:: STUDY MATERIAL ::
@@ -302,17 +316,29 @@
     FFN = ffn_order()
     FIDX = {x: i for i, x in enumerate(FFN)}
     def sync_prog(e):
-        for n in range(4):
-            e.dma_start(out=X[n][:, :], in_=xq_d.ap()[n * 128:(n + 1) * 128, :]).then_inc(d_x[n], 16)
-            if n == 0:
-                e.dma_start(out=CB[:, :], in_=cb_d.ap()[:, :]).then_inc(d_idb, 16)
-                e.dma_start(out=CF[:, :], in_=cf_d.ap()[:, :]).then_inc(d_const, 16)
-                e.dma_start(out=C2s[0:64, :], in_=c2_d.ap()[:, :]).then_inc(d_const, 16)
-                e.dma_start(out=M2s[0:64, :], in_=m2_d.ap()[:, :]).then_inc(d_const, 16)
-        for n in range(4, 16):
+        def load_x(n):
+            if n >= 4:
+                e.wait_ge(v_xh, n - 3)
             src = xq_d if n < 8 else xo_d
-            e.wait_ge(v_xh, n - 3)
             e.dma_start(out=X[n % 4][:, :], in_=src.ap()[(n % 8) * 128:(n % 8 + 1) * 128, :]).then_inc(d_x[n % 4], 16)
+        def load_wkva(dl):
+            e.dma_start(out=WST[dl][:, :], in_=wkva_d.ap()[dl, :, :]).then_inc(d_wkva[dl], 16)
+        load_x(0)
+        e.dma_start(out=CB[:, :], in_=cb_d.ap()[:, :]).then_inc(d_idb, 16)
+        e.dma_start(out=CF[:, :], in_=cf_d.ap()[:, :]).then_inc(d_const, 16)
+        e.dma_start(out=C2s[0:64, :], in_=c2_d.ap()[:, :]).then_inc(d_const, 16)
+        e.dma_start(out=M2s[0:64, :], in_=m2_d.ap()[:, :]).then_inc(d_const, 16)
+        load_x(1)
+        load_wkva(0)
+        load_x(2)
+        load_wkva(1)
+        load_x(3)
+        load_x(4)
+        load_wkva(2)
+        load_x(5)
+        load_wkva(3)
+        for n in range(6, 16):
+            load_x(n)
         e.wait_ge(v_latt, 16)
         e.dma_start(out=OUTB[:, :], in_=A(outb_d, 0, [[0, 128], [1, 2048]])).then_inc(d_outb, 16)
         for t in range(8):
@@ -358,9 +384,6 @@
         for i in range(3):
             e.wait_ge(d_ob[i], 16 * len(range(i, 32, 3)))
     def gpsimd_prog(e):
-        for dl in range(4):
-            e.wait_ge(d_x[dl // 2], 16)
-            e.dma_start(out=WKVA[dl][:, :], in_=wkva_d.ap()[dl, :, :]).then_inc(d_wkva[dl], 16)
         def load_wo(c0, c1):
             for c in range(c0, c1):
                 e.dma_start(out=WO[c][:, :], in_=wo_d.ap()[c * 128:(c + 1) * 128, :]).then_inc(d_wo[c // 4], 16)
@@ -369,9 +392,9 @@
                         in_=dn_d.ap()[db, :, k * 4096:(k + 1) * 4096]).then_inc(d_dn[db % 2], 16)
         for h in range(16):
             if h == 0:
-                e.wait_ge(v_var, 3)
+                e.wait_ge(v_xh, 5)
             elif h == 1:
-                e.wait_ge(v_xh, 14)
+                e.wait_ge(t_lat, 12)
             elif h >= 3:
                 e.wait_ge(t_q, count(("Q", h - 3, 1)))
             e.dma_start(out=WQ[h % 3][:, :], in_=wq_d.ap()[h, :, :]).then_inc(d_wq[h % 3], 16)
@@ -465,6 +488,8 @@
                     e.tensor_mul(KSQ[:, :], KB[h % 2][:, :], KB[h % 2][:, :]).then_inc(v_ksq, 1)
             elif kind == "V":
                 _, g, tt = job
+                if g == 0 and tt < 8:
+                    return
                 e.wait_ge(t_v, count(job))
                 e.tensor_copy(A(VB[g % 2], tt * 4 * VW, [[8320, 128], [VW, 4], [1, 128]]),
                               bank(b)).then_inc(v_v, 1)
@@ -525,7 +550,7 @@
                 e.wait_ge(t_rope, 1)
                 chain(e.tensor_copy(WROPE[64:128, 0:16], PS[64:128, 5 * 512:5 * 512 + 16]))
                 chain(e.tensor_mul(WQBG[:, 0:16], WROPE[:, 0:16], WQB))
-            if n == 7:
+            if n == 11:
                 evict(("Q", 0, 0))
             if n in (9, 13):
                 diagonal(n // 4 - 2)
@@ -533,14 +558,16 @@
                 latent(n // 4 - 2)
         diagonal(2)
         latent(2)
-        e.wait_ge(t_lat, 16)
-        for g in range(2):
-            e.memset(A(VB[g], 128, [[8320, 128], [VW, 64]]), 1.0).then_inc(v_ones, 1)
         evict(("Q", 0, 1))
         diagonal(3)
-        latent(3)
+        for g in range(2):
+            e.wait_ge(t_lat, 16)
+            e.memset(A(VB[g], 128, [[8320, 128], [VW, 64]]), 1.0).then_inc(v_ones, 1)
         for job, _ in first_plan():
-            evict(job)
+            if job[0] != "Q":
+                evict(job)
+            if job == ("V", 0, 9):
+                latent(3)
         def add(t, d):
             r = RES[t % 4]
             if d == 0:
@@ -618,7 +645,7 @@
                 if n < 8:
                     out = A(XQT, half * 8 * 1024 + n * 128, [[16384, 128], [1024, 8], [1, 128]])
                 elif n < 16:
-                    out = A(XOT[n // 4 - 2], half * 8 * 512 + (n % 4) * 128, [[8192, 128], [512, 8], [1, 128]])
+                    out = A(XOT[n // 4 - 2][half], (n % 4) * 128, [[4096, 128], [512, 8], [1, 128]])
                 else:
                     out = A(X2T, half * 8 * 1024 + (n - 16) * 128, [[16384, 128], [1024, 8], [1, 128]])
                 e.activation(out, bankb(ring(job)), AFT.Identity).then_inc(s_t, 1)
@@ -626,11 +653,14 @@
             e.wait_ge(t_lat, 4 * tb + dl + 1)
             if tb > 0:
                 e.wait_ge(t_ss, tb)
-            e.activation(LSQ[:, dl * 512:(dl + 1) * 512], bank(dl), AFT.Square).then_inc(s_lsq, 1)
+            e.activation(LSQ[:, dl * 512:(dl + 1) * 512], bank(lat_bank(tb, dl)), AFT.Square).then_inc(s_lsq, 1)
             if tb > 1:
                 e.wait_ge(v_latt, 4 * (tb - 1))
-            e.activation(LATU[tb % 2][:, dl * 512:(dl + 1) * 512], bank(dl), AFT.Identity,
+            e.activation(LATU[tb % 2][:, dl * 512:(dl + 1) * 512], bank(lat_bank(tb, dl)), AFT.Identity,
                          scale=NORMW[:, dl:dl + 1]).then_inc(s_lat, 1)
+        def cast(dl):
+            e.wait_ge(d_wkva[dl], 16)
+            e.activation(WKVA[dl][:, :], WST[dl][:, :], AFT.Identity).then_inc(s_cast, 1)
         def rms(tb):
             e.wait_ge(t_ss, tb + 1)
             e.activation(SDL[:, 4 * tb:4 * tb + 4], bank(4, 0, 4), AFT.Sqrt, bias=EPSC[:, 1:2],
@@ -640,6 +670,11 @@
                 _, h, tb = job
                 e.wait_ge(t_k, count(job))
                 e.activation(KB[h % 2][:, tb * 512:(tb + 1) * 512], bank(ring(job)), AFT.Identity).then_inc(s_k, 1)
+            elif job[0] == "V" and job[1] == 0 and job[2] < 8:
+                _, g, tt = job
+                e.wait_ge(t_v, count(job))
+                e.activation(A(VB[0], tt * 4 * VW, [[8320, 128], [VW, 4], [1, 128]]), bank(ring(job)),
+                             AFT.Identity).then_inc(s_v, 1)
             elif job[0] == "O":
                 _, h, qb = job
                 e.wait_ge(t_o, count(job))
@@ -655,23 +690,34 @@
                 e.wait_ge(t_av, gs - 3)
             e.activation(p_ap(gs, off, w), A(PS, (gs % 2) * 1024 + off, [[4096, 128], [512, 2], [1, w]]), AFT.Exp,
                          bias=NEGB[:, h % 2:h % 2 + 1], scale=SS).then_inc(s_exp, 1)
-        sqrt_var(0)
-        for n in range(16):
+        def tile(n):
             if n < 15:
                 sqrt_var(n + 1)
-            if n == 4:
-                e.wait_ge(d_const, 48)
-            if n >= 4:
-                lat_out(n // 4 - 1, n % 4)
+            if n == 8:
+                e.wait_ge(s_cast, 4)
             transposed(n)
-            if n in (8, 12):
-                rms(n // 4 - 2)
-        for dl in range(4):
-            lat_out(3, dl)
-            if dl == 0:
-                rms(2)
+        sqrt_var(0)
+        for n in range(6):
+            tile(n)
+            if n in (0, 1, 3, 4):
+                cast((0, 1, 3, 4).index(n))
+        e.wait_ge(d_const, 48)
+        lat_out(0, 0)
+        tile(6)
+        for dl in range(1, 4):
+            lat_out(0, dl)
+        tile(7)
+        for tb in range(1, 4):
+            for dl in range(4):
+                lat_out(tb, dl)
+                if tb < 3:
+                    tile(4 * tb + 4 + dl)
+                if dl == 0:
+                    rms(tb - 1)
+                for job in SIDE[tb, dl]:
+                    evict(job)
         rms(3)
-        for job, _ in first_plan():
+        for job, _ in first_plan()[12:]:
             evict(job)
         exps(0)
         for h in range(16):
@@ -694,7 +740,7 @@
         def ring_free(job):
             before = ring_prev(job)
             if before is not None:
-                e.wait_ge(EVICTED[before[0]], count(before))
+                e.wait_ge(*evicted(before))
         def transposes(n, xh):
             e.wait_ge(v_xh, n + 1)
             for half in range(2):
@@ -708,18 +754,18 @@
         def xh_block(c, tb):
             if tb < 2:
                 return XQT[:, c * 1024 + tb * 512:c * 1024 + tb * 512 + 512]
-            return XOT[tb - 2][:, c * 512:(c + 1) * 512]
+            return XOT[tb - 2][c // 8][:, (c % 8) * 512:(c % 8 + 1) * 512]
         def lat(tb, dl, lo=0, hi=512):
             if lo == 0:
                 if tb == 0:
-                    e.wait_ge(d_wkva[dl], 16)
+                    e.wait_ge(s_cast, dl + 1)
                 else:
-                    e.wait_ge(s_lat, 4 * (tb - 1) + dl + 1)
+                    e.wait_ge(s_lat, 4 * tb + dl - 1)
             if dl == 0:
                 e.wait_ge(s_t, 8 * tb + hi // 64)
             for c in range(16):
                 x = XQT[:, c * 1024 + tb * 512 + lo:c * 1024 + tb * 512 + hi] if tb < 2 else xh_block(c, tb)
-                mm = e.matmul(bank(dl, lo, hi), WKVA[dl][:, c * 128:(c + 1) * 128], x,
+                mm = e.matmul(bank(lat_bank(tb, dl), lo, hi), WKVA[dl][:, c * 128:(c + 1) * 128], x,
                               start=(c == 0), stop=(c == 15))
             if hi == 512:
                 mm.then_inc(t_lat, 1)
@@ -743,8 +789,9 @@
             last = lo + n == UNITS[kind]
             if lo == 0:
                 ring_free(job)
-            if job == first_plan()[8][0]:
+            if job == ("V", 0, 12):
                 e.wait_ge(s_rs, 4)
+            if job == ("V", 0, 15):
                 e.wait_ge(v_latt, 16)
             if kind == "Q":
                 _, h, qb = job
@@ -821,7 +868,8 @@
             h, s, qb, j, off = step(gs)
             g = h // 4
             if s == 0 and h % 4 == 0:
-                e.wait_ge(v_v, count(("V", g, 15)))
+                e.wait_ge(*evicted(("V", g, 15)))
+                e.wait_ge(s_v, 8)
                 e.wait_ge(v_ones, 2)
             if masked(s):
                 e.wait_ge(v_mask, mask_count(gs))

:: WORK TO BE COMPLETED ::
Please copy every line of the records above in which "return" appears.

:: RESPONSE BOX ::
+                    return
                 return XQT[:, c * 1024 + tb * 512:c * 1024 + tb * 512 + 512]
-            return XOT[tb - 2][:, c * 512:(c + 1) * 512]
+            return XOT[tb - 2][c // 8][:, (c % 8) * 512:(c % 8 + 1) * 512]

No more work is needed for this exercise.